Solved – Compendium of cross-validation techniques

cross-validation

I'm wondering if anybody knows of a compendium of cross-validation techniques with a discussion of the differences between them and a guide on when to use each of them. Wikipedia has a list of the most common techniques, but I'm curious if there are other techniques, and if there are any taxonomies for them.

For example, I just run into a library that allows me to choose one of the following strategies:

  • Hold out
  • Bootstrap
  • K Cross-validation
  • Leave one out
  • Stratified Cross Validation
  • Balanced Stratified Cross Validation
  • Stratified Hold out
  • Stratified Bootstrap

and I am trying to understand what stratified and balanced mean in bootstrapping, hold out or CV.

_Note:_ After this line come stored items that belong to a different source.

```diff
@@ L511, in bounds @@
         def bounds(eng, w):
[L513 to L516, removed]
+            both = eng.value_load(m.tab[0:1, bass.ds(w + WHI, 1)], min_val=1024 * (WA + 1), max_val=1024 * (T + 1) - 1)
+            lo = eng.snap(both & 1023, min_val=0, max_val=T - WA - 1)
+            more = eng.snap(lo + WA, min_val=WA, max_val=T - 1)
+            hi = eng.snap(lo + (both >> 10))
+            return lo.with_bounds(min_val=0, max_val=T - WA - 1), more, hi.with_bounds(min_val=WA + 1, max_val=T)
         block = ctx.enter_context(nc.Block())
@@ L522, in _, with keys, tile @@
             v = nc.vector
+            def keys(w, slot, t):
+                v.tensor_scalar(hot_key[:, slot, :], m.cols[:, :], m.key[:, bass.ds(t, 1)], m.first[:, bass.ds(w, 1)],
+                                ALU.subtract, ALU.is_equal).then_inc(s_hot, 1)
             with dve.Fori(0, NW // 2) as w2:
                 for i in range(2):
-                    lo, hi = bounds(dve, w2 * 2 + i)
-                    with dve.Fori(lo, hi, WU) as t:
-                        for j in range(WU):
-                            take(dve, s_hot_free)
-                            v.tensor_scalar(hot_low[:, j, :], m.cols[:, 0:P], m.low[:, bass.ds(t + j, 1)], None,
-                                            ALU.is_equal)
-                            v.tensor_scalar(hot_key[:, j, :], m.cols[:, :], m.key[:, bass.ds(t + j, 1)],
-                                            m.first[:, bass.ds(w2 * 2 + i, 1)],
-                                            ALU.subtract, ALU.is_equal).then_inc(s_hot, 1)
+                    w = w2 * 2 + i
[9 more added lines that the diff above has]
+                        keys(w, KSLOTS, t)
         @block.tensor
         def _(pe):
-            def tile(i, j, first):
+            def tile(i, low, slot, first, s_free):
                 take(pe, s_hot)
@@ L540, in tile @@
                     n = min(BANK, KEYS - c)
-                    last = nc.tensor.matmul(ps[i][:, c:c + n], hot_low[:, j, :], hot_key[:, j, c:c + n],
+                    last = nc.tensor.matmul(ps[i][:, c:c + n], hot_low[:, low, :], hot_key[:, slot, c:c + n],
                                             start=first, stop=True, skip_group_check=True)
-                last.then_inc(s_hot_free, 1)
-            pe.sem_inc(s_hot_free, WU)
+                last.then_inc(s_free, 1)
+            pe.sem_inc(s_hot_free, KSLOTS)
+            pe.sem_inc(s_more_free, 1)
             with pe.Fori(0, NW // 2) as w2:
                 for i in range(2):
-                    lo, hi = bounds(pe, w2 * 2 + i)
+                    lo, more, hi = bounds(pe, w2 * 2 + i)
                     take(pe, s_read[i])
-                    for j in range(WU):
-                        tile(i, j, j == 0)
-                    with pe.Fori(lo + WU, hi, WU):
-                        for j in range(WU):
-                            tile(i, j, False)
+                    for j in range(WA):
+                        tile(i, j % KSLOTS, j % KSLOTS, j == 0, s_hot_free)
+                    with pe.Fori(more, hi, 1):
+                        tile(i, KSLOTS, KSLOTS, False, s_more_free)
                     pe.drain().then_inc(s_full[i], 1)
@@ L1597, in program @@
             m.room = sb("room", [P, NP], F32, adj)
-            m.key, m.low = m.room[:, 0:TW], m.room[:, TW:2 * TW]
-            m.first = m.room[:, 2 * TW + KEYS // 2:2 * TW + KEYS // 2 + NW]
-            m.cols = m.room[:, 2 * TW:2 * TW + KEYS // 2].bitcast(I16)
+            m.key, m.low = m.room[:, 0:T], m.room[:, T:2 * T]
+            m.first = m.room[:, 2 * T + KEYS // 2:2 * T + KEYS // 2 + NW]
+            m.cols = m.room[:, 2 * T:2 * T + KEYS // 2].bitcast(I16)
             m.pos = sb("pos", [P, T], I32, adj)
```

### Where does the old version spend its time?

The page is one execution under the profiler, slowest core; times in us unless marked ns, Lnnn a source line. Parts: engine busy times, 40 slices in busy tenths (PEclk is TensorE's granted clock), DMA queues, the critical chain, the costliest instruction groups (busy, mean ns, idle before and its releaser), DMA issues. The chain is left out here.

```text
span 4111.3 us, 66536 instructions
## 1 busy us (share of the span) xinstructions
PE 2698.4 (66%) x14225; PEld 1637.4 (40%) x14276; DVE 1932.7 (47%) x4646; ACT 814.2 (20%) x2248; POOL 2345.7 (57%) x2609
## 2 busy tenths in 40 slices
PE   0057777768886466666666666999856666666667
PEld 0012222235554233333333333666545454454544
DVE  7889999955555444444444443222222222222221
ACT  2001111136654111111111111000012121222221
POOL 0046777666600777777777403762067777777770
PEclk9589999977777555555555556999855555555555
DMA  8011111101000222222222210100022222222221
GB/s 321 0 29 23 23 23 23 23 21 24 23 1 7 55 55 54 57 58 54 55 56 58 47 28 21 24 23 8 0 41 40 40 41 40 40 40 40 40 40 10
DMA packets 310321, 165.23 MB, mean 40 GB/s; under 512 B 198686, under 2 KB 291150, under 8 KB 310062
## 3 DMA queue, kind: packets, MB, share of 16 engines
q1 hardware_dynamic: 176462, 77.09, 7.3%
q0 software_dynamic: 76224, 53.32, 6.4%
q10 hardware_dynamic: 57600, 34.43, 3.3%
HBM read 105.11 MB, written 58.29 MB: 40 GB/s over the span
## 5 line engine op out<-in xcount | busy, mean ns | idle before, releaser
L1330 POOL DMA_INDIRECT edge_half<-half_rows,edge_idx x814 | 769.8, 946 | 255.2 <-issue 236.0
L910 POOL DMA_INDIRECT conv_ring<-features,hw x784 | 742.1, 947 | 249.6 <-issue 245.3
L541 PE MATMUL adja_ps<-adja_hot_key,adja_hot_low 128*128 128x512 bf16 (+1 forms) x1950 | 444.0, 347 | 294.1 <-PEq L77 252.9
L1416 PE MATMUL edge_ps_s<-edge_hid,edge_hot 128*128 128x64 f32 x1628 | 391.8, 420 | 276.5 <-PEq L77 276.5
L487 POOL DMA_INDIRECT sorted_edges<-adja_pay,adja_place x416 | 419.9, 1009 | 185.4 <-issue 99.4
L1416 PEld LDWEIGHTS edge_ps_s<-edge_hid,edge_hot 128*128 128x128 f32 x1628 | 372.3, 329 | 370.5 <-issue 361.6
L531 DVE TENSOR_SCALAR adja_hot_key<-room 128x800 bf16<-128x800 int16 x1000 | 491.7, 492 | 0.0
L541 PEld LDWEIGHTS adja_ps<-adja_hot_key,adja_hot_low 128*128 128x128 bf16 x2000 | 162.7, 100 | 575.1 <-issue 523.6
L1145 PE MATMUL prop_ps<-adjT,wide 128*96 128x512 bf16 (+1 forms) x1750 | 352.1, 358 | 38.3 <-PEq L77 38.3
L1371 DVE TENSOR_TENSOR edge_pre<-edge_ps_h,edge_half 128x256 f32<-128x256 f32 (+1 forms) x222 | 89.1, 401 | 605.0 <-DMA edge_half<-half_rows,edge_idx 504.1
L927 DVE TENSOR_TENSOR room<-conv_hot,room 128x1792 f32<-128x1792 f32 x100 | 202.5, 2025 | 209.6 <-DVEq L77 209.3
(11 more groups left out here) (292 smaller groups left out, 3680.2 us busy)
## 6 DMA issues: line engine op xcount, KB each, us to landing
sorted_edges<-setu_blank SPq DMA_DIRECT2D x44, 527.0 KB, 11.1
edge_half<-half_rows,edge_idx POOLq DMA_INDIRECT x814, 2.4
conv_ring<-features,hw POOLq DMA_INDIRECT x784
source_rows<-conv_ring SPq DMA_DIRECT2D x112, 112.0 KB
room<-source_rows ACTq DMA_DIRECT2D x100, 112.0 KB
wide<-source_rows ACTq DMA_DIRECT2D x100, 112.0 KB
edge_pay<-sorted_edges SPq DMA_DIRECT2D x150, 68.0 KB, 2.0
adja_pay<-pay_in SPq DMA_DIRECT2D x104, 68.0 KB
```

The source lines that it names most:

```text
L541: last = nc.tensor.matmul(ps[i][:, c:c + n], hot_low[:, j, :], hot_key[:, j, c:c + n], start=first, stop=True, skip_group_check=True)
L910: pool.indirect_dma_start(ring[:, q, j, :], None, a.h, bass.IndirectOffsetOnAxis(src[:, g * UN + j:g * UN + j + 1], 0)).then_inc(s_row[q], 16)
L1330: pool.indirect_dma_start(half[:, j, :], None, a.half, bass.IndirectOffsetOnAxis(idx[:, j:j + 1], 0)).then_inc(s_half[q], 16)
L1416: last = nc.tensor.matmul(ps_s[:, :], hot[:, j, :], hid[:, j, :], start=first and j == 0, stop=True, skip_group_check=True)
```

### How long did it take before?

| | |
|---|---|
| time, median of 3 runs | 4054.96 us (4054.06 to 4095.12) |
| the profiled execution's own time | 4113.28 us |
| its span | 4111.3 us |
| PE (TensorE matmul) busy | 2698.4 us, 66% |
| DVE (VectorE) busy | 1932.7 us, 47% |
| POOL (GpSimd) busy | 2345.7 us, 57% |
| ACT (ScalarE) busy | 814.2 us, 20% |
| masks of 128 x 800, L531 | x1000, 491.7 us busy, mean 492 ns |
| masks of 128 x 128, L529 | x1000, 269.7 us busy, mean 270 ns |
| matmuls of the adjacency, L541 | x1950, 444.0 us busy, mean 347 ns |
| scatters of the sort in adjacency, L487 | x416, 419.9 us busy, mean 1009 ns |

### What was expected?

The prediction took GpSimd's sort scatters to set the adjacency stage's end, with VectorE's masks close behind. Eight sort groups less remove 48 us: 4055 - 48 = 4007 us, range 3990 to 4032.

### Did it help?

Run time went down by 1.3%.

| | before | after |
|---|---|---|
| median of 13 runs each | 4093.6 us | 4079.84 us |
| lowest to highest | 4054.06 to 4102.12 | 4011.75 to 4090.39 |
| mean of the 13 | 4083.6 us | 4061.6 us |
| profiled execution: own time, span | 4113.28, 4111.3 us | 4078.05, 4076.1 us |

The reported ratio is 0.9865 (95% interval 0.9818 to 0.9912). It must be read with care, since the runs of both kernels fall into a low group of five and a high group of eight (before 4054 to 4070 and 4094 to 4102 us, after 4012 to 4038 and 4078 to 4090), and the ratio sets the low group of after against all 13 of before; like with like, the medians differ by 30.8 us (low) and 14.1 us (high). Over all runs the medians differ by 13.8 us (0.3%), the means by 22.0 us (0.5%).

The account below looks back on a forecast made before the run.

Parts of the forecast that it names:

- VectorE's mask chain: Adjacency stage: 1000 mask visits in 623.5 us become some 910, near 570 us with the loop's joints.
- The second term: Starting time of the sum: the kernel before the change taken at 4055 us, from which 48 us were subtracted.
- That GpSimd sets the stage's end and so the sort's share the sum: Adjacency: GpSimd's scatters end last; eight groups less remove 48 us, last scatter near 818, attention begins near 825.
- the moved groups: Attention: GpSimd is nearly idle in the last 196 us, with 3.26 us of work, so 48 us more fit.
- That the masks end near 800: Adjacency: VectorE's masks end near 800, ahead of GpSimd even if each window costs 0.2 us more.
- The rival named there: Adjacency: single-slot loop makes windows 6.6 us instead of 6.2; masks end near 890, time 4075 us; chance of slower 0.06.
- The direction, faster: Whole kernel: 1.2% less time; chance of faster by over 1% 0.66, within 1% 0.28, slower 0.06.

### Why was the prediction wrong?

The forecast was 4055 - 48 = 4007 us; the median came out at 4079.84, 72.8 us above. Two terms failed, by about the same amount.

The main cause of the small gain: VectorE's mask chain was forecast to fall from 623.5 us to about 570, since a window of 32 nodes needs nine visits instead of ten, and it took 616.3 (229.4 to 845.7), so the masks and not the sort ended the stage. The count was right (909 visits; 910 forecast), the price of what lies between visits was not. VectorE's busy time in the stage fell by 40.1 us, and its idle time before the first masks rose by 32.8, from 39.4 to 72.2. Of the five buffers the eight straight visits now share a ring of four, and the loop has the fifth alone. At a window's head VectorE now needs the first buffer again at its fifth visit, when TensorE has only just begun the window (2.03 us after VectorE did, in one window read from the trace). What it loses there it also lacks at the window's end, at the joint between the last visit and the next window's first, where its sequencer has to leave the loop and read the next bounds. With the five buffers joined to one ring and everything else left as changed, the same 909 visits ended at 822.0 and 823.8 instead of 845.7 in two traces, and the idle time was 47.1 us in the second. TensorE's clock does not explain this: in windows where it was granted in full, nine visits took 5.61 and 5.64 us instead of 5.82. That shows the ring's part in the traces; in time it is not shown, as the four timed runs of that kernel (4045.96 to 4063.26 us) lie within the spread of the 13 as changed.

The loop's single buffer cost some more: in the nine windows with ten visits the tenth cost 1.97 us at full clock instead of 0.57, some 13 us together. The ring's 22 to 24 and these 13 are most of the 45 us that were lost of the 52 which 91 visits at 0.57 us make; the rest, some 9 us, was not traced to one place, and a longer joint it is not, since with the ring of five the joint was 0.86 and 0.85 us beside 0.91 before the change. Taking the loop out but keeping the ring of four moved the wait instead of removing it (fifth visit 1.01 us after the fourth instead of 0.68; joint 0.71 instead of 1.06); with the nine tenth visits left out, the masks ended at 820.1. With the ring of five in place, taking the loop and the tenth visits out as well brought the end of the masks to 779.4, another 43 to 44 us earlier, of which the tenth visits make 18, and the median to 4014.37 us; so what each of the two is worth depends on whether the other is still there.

We can also turn this post into a community wiki if people want ,and collect a discussion of techniques or taxonomies here.

Best Answer

You can add to that list:

  • Repeated-cross validation
  • Leave-group-out cross-validation
  • Out-of-bag (for random forests and other bagged models)
  • The 632+ bootstrap

I don't really have a lot of advice as far as how to use these techniques or when to use them. You can use the caret package in R to compare CV, Boot, Boot632, leave-one-out, leave-group-out, and out-of-bag cross-validation.

In general, I usually use the boostrap because it is less computationally intensive than repeated k-fold CV, or leave-one-out CV. Boot632 is my algorithm of choice because it doesn't require much more computation than the bootstrap, and has show to be better than cross-validation or the basic bootstap in certain situations.

I almost always use out-of-bag error estimates for random forests, rather than cross-validation. Out-of-bag errors are generally unbiased, and random forests take long enough to compute as it is.